• _What you have to do_: Go through the lines below and retype each one exactly.

[Items listed in a dataset]
*****
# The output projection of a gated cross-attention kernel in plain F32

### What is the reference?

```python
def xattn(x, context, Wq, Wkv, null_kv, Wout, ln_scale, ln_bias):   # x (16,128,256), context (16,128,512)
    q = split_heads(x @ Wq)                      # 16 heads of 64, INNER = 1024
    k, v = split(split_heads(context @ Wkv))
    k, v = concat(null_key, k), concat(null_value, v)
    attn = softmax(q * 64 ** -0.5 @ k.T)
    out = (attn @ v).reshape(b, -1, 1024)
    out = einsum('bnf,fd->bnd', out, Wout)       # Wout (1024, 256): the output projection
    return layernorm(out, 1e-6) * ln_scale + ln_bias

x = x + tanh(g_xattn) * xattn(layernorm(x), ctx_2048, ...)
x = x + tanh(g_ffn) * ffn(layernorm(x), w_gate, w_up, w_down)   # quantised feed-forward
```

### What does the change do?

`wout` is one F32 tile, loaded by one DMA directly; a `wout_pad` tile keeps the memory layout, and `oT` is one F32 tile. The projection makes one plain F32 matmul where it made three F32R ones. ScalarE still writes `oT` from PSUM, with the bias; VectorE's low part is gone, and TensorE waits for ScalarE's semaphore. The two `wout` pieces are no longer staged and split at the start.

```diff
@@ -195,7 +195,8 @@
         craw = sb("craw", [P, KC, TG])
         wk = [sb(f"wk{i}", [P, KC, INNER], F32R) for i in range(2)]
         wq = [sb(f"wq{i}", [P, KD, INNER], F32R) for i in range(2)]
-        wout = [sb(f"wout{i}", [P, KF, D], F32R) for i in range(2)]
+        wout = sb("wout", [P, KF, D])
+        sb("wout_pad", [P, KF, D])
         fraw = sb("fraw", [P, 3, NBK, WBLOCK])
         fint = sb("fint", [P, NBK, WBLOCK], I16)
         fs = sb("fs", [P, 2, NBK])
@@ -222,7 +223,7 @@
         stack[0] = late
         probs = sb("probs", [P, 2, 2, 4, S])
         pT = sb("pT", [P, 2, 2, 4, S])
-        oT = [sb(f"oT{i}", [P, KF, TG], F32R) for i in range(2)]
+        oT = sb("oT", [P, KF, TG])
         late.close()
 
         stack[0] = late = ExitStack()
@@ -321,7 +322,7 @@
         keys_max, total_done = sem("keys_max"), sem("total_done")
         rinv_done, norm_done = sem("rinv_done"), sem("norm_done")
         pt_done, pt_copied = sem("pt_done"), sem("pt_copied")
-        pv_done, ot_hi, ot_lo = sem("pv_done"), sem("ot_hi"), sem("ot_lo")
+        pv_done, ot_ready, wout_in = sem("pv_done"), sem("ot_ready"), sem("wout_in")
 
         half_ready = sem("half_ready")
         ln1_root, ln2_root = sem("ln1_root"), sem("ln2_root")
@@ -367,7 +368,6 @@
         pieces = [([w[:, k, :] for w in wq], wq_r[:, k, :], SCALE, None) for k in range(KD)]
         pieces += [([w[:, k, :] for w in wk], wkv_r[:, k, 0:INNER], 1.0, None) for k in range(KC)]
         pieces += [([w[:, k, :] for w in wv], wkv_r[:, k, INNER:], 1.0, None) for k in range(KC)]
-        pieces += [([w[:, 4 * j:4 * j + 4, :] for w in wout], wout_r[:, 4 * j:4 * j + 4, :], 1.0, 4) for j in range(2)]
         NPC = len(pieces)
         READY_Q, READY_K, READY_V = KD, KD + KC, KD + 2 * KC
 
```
*****
• _Answer_:
# The output projection of a gated cross-attention kernel in plain F32

### What is the reference?

```python
def xattn(x, context, Wq, Wkv, null_kv, Wout, ln_scale, ln_bias):   # x (16,128,256), context (16,128,512)
    q = split_heads(x @ Wq)                      # 16 heads of 64, INNER = 1024
    k, v = split(split_heads(context @ Wkv))
    k, v = concat(null_key, k), concat(null_value, v)
    attn = softmax(q * 64 ** -0.5 @ k.T)
    out = (attn @ v).reshape(b, -1, 1024)
    out = einsum('bnf,fd->bnd', out, Wout)       # Wout (1024, 256): the output projection
    return layernorm(out, 1e-6) * ln_scale + ln_bias

x = x + tanh(g_xattn) * xattn(layernorm(x), ctx_2048, ...)
x = x + tanh(g_ffn) * ffn(layernorm(x), w_gate, w_up, w_down)   # quantised feed-forward
```

### What does the change do?

`wout` is one F32 tile, loaded by one DMA directly; a `wout_pad` tile keeps the memory layout, and `oT` is one F32 tile. The projection makes one plain F32 matmul where it made three F32R ones. ScalarE still writes `oT` from PSUM, with the bias; VectorE's low part is gone, and TensorE waits for ScalarE's semaphore. The two `wout` pieces are no longer staged and split at the start.

```diff
@@ -195,7 +195,8 @@
         craw = sb("craw", [P, KC, TG])
         wk = [sb(f"wk{i}", [P, KC, INNER], F32R) for i in range(2)]
         wq = [sb(f"wq{i}", [P, KD, INNER], F32R) for i in range(2)]
-        wout = [sb(f"wout{i}", [P, KF, D], F32R) for i in range(2)]
+        wout = sb("wout", [P, KF, D])
+        sb("wout_pad", [P, KF, D])
         fraw = sb("fraw", [P, 3, NBK, WBLOCK])
         fint = sb("fint", [P, NBK, WBLOCK], I16)
         fs = sb("fs", [P, 2, NBK])
@@ -222,7 +223,7 @@
         stack[0] = late
         probs = sb("probs", [P, 2, 2, 4, S])
         pT = sb("pT", [P, 2, 2, 4, S])
-        oT = [sb(f"oT{i}", [P, KF, TG], F32R) for i in range(2)]
+        oT = sb("oT", [P, KF, TG])
         late.close()
 
         stack[0] = late = ExitStack()
@@ -321,7 +322,7 @@
         keys_max, total_done = sem("keys_max"), sem("total_done")
         rinv_done, norm_done = sem("rinv_done"), sem("norm_done")
         pt_done, pt_copied = sem("pt_done"), sem("pt_copied")
-        pv_done, ot_hi, ot_lo = sem("pv_done"), sem("ot_hi"), sem("ot_lo")
+        pv_done, ot_ready, wout_in = sem("pv_done"), sem("ot_ready"), sem("wout_in")
 
         half_ready = sem("half_ready")
         ln1_root, ln2_root = sem("ln1_root"), sem("ln2_root")
@@ -367,7 +368,6 @@
         pieces = [([w[:, k, :] for w in wq], wq_r[:, k, :], SCALE, None) for k in range(KD)]
         pieces += [([w[:, k, :] for w in wk], wkv_r[:, k, 0:INNER], 1.0, None) for k in range(KC)]
         pieces += [([w[:, k, :] for w in wv], wkv_r[:, k, INNER:], 1.0, None) for k in range(KC)]
-        pieces += [([w[:, 4 * j:4 * j + 4, :] for w in wout], wout_r[:, 4 * j:4 * j + 4, :], 1.0, 4) for j in range(2)]
         NPC = len(pieces)
         READY_Q, READY_K, READY_V = KD, KD + KC, KD + 2 * KC
 
```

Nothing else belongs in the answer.